3 Things I’ve Learned & 3 Things I’m Still Learning Through Church Planting

timbriggshere
6 min readMay 22, 2023

It’s been three years, folks!

Three years ago, Steadfast Church gathered as a congregation for the first time and we’re still here. As we celebrated our three-year anniversary yesterday, a gentleman from our congregation congratulated me and said something like, “I bet you never thought you’d make it this long.” It was a tongue-in-cheek sort of comment but I know what he was saying. If Las Vegas had put betting odds on a church plant (from scratch) starting in the midst of COVID and set the over/under on three years of existence — most folks would have taken the under.

Steadfast still exists by God’s grace. And God’s grace has taken the Briggs family on quite a journey over these past three-plus years. It has been a season of transformational growth as we took a leap of faith to follow God’s call on our life. In doing so, we made ourselves vulnerable and took on great relational and financial risk. Yet, God has sustained us and we’ve seen His kindness in unique and powerful ways in the midst of the risk. On the flip side, it has been a season of loss. My brother died tragically and suddenly on his farm in December of 2020. We left our home church of 12 years to establish a new congregation. We’ve experienced the ebbs and flows of people leaving the church and new people coming to the church. When referring to the church, people will often ask me, “How’s it going?” It’s difficult to answer that question in a succinct way. I mostly respond by saying, “It’s been hard but it’s been good. It’s been exhausting but it has been joyful.” Such is life.
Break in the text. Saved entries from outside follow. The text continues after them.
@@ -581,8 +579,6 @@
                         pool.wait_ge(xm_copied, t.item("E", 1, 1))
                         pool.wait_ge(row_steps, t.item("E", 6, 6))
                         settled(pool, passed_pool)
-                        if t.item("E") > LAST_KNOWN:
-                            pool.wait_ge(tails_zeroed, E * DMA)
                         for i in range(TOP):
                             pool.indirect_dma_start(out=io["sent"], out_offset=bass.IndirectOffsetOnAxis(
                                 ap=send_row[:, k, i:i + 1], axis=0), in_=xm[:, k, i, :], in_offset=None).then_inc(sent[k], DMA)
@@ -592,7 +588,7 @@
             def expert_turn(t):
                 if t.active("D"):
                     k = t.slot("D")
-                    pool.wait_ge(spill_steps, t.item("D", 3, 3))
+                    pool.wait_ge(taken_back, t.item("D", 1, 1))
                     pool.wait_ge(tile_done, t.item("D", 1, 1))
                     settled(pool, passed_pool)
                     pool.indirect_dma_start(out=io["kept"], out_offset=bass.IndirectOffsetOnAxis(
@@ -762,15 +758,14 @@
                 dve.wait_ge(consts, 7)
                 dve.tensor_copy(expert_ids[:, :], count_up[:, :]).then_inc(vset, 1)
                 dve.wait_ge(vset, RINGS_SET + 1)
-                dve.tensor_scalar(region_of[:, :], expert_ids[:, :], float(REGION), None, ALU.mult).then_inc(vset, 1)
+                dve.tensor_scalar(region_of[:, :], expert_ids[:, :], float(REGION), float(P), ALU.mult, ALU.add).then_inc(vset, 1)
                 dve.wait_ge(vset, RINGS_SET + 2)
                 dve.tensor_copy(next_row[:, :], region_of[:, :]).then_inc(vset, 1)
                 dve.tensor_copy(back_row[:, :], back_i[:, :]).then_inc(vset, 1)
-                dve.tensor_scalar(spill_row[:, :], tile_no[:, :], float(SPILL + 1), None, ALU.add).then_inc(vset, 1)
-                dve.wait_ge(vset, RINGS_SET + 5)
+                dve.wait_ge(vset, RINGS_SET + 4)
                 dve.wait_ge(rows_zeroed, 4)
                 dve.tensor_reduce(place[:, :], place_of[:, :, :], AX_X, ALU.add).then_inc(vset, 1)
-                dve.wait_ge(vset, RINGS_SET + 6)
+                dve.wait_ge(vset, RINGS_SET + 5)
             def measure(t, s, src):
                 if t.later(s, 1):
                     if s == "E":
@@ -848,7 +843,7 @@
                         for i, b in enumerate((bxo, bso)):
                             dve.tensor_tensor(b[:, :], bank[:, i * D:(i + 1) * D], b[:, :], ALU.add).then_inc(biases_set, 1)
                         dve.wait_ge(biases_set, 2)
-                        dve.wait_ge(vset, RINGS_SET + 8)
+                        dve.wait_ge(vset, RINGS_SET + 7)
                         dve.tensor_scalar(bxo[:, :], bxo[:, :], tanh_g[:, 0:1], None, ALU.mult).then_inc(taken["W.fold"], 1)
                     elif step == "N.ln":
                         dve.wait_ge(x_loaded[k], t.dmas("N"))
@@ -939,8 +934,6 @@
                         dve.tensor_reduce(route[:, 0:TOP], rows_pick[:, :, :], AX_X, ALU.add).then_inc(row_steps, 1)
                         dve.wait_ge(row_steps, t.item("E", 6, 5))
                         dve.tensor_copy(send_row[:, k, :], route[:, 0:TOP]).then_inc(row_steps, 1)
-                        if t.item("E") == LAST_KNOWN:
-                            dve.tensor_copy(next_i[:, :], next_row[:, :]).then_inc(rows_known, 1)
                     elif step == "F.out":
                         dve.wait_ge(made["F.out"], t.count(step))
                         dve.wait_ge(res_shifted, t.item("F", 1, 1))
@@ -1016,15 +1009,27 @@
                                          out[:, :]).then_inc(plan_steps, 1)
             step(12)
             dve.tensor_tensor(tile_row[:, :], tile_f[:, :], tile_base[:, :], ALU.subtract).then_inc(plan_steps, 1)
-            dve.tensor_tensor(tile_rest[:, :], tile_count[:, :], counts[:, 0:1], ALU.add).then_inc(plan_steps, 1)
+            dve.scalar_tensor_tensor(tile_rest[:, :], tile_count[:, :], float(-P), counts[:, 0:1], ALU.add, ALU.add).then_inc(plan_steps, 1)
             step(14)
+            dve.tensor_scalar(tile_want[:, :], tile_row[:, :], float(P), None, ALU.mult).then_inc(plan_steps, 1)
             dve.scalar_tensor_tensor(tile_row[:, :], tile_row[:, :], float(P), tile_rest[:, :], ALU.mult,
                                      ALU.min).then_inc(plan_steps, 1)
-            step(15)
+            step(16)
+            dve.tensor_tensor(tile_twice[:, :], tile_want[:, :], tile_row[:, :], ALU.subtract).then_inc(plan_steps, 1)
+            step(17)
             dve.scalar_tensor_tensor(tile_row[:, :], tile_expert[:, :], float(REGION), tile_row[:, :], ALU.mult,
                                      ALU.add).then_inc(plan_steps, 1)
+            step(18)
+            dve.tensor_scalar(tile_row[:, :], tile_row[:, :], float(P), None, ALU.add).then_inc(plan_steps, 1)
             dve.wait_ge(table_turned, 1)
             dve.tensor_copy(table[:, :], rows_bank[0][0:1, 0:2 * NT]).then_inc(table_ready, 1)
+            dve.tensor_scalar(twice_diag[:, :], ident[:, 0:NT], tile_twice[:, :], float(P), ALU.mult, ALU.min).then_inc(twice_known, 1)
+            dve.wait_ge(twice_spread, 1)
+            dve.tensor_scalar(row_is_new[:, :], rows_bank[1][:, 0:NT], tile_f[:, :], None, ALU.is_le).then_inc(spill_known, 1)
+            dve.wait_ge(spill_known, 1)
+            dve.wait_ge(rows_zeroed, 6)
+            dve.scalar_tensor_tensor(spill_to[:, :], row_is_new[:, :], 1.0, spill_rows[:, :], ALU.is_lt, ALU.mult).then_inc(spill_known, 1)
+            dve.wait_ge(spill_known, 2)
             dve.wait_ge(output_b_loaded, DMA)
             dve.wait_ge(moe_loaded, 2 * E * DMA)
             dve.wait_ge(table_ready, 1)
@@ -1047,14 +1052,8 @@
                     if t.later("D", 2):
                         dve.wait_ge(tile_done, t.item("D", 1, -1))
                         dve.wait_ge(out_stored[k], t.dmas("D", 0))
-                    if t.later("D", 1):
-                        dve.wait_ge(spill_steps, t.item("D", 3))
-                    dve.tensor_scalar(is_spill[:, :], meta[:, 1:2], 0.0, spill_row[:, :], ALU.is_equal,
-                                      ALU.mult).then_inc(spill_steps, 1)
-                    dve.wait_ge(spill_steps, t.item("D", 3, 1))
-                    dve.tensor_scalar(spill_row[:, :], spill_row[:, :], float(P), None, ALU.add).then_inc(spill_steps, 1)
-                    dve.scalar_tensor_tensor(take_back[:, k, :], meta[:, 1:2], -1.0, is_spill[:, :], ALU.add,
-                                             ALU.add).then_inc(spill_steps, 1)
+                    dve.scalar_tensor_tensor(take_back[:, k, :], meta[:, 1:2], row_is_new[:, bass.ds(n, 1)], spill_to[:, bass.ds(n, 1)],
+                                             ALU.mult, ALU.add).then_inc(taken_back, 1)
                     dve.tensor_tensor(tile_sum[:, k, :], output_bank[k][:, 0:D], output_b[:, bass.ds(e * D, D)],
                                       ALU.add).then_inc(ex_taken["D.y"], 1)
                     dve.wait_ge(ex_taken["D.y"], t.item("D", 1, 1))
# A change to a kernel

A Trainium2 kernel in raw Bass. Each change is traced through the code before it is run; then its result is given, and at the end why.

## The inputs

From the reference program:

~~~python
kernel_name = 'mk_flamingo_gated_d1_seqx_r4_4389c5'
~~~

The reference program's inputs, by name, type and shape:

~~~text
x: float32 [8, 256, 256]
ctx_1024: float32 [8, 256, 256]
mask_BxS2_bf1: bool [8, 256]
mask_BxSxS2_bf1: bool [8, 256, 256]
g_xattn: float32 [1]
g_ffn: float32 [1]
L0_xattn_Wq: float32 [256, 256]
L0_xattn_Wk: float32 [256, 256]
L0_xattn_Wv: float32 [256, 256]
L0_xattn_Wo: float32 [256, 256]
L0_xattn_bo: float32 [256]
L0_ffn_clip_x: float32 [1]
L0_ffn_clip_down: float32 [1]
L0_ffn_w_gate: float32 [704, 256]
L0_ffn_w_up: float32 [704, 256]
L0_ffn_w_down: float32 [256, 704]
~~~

I’ve set aside part of my day to reflect on these three years and thought I would share these thoughts with you who have been our allies from afar. I provide this update because we so appreciate your prayers, encouragement, and financial support over these past few years. I’m also writing this for me. It’s good to mark the time and to chronicle the journey even if it’s only for my own soul’s sake. And so I thought I would share three things I’ve learned in this process of church planting and three things that I’m still learning.

3 Things I’ve Learned

1. Dependency

I’m a good Midwestern kid. For most of my life, I’ve believed that enough thoughtful planning and hard work can guarantee results. I’ve learned that it can’t. Church planting has been a humbling enterprise. It has revealed all of my sin and shortcomings. It constantly pokes at my insecurities and vulnerabilities. I am humbled — made low — each week. This may sound somber to you. Sometimes it is…but it’s mostly good. God has my attention. I consistently repent of my own sense of self-sufficiency and submit myself to His Lordship. He’s in charge. I control nothing. This is a humbling confession for someone who likes to think of themselves as efficient.

Church planting has made me needy. I was never not needy but I thought I wasn’t. I am…and that’s good. My prayer life, my sense of emotional health, and my spiritual flourishing has never been better. I owe this to a good God who has humbled me through the planting of a church.

2. Faithfulness

Though I’m dependent, this does not detract from my faithfulness. Dependence doesn’t make me lazy, it makes me want to respond out of love. Because I’m dependent, I can release outcomes to God. My role in the process is faithfulness. I don’t know what God will do with my faithfulness. That’s His business. My role is to pray, to preach the gospel, to shepherd, to be a loving husband, and a loving father. This clarity has allowed me to re-define “success” in ministry.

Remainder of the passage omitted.